◆ Entries taken from a collection:
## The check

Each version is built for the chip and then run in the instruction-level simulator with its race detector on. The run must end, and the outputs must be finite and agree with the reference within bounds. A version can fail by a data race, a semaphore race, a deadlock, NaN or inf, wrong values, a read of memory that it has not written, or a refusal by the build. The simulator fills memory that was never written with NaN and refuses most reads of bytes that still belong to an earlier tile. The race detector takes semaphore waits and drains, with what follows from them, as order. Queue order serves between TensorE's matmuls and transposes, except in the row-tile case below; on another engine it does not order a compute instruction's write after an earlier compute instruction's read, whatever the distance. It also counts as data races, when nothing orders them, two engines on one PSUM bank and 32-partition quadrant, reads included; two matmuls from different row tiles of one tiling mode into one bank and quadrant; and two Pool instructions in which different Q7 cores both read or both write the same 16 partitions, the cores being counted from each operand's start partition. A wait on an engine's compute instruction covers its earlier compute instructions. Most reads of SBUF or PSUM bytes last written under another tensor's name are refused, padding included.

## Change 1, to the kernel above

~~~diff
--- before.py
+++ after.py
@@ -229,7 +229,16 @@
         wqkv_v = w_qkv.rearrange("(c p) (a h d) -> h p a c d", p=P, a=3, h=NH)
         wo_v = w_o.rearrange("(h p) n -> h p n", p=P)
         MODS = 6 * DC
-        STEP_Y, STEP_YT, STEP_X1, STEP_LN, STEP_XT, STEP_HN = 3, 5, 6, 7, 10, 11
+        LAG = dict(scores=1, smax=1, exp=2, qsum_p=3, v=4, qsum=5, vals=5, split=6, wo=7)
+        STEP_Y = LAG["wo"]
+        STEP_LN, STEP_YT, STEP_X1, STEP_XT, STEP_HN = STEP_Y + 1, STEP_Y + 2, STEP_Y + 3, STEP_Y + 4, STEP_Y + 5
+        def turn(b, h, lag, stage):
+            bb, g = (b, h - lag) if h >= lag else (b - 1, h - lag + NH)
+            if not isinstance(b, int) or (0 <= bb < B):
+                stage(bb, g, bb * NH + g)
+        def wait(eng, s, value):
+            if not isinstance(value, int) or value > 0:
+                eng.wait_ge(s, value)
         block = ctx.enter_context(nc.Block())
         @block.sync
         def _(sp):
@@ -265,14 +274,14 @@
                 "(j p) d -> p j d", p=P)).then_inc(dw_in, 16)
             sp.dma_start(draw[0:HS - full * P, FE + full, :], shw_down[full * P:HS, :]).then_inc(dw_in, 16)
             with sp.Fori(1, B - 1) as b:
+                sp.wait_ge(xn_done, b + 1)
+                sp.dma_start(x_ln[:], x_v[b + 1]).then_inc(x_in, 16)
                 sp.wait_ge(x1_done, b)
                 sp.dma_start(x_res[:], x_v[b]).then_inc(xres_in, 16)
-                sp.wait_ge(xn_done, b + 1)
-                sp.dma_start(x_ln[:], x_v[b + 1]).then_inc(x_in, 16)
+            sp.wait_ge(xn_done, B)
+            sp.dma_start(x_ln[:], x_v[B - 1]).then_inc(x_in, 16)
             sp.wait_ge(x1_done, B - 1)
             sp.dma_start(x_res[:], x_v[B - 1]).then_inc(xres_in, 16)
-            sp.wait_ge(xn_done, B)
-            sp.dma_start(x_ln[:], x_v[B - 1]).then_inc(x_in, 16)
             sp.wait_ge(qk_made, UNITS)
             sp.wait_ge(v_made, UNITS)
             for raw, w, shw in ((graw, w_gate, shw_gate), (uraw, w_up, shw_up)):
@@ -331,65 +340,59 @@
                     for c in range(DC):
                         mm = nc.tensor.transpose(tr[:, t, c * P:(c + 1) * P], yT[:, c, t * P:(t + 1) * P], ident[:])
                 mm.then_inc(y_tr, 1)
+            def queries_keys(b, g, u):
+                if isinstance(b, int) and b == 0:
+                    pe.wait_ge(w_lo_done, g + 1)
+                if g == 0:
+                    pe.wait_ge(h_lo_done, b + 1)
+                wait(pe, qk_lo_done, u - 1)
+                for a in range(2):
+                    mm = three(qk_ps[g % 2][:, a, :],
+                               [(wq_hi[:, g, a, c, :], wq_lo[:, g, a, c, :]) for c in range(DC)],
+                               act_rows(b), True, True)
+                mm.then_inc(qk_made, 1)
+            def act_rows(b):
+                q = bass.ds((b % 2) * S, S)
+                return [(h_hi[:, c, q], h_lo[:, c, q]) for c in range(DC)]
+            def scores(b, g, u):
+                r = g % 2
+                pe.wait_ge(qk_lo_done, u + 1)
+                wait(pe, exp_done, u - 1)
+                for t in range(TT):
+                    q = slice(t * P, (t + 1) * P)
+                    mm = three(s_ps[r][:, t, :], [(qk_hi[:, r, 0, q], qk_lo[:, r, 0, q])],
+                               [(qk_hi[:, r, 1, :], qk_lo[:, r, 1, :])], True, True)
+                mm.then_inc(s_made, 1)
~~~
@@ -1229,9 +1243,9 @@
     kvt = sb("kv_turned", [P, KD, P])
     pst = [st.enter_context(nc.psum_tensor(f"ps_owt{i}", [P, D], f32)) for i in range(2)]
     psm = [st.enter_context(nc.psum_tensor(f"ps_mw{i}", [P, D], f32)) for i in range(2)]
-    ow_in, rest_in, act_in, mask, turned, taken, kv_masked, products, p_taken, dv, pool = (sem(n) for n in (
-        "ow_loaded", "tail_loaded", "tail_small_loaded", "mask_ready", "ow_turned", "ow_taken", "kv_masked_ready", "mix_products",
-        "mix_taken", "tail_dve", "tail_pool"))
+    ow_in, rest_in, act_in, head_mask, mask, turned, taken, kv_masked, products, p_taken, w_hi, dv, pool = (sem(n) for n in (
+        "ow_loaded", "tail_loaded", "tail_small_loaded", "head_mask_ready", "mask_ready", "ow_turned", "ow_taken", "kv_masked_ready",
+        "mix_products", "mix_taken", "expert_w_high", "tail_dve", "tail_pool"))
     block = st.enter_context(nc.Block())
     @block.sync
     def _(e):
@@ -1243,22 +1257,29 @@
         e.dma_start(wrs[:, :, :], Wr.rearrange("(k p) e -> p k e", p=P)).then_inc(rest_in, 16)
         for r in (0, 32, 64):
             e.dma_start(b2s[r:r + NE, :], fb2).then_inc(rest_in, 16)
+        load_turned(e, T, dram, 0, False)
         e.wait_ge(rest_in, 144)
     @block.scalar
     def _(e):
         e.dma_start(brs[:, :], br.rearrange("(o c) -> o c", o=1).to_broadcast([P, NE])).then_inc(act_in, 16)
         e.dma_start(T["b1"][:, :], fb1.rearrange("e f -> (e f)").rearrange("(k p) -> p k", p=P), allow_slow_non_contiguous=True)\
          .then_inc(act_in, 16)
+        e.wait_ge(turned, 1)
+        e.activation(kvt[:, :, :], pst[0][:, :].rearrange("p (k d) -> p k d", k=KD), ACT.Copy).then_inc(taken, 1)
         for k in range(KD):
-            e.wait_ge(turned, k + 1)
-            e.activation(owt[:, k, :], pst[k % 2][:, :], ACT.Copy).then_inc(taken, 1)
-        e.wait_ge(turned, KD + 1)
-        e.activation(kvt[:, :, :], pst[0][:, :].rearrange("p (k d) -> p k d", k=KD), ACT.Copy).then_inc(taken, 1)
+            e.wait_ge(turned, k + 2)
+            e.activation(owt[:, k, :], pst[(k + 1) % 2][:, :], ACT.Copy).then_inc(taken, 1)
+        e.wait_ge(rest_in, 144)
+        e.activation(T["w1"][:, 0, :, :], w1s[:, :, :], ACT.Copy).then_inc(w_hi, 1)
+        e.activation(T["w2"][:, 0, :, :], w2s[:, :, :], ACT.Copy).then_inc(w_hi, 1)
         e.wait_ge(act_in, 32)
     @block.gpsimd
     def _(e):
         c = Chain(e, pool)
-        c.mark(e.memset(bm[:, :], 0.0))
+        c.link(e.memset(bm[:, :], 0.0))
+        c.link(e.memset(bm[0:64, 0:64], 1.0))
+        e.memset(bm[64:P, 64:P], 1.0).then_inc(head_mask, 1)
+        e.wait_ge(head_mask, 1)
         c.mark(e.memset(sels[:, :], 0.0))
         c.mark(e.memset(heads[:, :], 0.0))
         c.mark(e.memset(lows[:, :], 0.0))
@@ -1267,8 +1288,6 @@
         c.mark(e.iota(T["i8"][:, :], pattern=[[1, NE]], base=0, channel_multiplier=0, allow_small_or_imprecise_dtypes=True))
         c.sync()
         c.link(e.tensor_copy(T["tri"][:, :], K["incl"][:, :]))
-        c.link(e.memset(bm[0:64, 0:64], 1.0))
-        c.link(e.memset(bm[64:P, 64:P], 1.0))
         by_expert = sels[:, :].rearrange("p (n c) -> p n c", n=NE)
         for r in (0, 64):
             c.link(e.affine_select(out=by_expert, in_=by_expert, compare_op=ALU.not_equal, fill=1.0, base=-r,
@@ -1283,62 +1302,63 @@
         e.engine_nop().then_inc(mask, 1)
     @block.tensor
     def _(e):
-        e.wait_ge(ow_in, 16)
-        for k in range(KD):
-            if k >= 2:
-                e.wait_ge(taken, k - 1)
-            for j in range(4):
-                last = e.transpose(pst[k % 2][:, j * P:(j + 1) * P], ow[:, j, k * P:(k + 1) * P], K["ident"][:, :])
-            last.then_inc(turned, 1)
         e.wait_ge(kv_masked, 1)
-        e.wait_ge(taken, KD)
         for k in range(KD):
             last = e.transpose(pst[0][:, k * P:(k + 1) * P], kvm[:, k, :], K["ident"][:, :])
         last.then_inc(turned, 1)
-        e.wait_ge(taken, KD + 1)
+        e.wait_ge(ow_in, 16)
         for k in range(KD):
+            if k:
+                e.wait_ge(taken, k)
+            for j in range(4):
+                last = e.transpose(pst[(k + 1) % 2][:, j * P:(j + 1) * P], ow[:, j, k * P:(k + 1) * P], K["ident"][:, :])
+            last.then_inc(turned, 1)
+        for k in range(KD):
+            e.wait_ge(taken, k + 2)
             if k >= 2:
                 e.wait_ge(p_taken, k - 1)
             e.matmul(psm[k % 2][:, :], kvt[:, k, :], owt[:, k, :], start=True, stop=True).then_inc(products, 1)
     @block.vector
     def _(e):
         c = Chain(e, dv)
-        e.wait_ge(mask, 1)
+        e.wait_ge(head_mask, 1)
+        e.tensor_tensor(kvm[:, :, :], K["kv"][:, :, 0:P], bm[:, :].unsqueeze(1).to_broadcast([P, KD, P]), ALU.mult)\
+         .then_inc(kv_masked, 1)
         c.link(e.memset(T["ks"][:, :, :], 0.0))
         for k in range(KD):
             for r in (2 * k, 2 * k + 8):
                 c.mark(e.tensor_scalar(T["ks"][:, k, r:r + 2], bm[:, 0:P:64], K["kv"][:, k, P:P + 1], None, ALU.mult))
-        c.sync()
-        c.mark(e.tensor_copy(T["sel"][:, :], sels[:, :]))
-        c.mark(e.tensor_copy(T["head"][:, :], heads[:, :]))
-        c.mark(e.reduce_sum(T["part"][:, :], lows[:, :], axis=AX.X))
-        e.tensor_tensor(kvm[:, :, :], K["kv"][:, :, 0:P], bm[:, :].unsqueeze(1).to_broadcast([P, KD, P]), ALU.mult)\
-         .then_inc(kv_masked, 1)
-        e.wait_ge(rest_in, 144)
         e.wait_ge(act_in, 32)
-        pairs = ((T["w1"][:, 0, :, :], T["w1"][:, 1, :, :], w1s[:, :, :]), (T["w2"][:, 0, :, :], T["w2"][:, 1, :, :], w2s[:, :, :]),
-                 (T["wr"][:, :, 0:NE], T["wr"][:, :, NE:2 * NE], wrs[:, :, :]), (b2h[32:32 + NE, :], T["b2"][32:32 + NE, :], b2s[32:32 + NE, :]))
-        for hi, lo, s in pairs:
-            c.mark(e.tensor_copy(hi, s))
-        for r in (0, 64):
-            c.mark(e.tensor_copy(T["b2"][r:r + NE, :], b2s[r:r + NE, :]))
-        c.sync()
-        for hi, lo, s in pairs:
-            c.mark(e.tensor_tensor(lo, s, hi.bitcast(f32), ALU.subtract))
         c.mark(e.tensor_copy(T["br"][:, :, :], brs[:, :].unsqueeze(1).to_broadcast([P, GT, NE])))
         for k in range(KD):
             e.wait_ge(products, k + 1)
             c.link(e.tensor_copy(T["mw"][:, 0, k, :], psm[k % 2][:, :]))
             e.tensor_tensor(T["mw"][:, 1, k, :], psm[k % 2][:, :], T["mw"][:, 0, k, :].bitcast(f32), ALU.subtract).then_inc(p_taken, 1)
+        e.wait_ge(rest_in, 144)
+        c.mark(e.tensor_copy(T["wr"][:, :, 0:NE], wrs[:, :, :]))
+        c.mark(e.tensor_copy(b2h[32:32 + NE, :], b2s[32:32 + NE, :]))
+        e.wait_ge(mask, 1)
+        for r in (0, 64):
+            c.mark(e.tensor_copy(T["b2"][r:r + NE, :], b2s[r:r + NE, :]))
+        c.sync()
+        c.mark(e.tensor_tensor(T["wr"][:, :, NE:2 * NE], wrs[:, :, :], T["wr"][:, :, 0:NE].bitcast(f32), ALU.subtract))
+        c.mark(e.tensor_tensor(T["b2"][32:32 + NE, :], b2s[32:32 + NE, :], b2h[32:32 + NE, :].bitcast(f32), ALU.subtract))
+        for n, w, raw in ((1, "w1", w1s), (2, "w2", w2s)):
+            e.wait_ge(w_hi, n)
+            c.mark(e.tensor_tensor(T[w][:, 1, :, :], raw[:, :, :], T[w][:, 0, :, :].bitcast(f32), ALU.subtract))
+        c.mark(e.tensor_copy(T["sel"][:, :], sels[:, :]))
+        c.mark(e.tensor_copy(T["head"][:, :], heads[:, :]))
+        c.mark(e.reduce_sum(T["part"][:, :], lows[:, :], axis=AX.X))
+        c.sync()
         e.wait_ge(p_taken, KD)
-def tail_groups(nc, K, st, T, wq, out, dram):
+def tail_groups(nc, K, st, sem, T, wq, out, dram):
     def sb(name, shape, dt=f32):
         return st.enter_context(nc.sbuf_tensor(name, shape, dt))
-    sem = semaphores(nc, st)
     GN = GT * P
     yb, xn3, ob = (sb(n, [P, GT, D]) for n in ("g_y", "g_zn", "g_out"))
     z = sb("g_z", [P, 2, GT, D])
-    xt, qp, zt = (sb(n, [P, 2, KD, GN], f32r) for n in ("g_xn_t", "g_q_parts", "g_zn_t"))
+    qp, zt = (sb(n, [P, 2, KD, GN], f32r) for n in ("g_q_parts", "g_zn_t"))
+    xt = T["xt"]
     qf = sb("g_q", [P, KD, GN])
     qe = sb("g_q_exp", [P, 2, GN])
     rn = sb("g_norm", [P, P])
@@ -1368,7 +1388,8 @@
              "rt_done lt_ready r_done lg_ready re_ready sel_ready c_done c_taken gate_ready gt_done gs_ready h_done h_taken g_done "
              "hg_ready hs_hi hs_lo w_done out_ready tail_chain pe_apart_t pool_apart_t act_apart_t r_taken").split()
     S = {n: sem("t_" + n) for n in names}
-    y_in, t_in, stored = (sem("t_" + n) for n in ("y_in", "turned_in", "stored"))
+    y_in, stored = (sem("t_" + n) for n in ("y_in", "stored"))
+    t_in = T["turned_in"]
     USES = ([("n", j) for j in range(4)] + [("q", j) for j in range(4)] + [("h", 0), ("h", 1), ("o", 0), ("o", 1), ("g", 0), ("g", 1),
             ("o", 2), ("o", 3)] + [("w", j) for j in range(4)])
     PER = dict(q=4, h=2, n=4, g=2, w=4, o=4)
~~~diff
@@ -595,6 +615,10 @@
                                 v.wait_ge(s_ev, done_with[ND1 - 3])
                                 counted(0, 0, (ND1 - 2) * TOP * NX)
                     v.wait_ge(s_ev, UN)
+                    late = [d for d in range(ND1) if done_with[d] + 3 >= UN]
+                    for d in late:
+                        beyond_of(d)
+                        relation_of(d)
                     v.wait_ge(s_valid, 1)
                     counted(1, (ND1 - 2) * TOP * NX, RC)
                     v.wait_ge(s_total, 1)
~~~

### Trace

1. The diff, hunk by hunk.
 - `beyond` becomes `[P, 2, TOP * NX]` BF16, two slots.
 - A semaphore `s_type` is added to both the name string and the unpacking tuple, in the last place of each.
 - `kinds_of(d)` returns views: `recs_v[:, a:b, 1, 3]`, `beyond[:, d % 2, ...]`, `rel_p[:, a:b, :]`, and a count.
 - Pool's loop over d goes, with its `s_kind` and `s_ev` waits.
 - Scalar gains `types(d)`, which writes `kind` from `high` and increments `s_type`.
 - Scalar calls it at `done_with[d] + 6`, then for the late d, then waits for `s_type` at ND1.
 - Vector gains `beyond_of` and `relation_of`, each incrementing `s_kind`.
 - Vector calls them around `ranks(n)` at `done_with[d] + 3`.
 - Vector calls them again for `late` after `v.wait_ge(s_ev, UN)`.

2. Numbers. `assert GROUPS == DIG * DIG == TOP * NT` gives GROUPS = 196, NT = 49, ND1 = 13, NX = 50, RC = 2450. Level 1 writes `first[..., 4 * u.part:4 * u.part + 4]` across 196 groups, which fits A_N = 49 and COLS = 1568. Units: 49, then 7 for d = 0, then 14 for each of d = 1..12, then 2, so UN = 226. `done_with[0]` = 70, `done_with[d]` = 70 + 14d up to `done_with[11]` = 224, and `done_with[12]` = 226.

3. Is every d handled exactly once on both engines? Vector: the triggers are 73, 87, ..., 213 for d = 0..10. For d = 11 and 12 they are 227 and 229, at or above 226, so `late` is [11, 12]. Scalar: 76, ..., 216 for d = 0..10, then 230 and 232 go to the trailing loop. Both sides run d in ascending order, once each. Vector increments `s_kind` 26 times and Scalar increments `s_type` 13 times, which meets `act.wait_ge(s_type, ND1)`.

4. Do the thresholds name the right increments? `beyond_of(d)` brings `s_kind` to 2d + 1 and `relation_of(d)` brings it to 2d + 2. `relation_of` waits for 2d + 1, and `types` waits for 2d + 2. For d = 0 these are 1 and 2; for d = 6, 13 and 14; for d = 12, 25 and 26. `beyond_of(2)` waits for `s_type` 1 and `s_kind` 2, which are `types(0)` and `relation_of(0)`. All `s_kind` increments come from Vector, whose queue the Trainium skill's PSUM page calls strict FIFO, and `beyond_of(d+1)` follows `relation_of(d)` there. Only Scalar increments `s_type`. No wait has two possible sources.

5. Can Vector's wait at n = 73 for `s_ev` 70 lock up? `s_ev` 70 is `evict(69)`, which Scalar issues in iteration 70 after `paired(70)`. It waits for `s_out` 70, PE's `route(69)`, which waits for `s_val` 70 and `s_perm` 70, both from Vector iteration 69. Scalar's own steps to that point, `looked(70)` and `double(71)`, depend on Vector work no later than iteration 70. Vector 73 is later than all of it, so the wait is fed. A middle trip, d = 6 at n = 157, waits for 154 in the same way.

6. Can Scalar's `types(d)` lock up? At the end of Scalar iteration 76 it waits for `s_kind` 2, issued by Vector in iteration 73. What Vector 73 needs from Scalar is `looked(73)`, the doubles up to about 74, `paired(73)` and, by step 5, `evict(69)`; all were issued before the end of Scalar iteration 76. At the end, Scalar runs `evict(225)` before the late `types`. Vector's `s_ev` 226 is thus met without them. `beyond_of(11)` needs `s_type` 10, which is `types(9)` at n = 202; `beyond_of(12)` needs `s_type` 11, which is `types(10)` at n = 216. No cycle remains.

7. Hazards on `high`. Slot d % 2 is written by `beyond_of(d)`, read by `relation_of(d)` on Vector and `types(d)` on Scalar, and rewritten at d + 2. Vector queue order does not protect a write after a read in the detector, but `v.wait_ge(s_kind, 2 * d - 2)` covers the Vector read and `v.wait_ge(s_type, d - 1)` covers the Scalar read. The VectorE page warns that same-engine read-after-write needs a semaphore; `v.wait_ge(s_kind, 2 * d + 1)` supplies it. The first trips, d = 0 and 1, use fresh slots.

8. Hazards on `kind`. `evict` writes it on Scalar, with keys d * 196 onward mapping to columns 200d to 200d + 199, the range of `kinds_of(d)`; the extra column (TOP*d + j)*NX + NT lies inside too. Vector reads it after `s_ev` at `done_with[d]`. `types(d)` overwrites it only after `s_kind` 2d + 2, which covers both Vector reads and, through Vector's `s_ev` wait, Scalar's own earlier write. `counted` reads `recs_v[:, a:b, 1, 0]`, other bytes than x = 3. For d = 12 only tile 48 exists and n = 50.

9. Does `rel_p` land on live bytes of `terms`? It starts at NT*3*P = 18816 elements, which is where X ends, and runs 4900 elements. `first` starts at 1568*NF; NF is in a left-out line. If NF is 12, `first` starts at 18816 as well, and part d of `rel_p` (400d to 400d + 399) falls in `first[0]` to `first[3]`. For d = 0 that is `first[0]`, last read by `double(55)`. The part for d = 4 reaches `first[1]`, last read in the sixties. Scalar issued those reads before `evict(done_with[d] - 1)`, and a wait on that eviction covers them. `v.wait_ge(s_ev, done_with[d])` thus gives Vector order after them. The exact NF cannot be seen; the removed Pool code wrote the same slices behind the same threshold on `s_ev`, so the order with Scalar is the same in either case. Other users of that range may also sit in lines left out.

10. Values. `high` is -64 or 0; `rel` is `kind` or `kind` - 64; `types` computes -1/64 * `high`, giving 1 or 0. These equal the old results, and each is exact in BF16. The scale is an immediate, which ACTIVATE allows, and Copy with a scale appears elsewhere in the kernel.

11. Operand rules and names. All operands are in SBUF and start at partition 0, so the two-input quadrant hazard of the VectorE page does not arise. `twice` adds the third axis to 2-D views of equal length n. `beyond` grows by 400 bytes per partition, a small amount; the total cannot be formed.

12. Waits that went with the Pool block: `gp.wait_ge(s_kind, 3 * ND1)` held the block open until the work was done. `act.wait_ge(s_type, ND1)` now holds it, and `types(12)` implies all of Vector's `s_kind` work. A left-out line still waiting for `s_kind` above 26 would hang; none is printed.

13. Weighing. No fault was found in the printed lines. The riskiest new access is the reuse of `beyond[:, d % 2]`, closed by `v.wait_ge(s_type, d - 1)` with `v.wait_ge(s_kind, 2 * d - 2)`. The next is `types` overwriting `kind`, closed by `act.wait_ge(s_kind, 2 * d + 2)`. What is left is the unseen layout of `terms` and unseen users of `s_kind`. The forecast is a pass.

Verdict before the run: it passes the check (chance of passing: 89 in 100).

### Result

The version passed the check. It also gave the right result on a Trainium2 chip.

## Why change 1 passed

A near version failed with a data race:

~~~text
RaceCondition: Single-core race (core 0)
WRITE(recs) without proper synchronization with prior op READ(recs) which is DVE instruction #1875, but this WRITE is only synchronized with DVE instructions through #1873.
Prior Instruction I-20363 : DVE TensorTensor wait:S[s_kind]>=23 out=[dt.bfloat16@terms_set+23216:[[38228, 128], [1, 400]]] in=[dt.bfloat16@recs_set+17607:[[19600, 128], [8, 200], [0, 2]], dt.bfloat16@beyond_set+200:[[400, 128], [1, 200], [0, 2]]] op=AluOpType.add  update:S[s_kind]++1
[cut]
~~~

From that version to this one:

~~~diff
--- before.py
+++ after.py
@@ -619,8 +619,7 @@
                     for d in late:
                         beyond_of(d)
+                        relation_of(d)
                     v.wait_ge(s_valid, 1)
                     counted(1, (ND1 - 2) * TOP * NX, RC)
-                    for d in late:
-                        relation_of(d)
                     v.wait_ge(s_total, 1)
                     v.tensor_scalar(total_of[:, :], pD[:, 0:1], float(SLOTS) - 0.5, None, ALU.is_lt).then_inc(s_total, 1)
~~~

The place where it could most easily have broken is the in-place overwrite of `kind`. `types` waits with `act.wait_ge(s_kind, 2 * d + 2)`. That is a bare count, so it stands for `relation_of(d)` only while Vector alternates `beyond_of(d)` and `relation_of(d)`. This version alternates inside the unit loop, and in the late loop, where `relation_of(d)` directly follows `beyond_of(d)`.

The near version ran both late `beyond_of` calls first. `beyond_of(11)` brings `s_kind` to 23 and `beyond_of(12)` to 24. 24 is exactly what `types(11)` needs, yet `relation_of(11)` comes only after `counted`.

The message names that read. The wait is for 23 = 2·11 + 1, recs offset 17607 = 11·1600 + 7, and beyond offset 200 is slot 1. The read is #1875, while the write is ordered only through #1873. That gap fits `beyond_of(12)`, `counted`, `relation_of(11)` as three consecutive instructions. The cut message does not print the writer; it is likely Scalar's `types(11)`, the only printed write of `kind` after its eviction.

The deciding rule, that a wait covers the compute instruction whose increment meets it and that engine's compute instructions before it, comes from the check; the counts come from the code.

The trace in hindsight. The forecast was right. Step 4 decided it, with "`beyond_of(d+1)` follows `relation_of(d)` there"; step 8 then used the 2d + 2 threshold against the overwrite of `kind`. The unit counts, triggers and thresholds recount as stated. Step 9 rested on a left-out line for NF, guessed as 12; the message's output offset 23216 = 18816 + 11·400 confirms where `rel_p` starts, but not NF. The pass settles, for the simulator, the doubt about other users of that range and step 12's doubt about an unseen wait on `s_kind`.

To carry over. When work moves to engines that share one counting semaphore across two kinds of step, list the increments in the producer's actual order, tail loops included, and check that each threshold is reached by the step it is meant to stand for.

◆ PROMPT: With the line that has "1. The diff, hunk by hunk." as the first and the line that has "- A semaphore" as the last, repeat exactly that run of lines above and no more.

◆ SOLUTION FOR THIS TASK:
1. The diff, hunk by hunk.
 - `beyond` becomes `[P, 2, TOP * NX]` BF16, two slots.
 - A semaphore `s_type` is added to both the name string and the unpacking tuple, in the last place of each.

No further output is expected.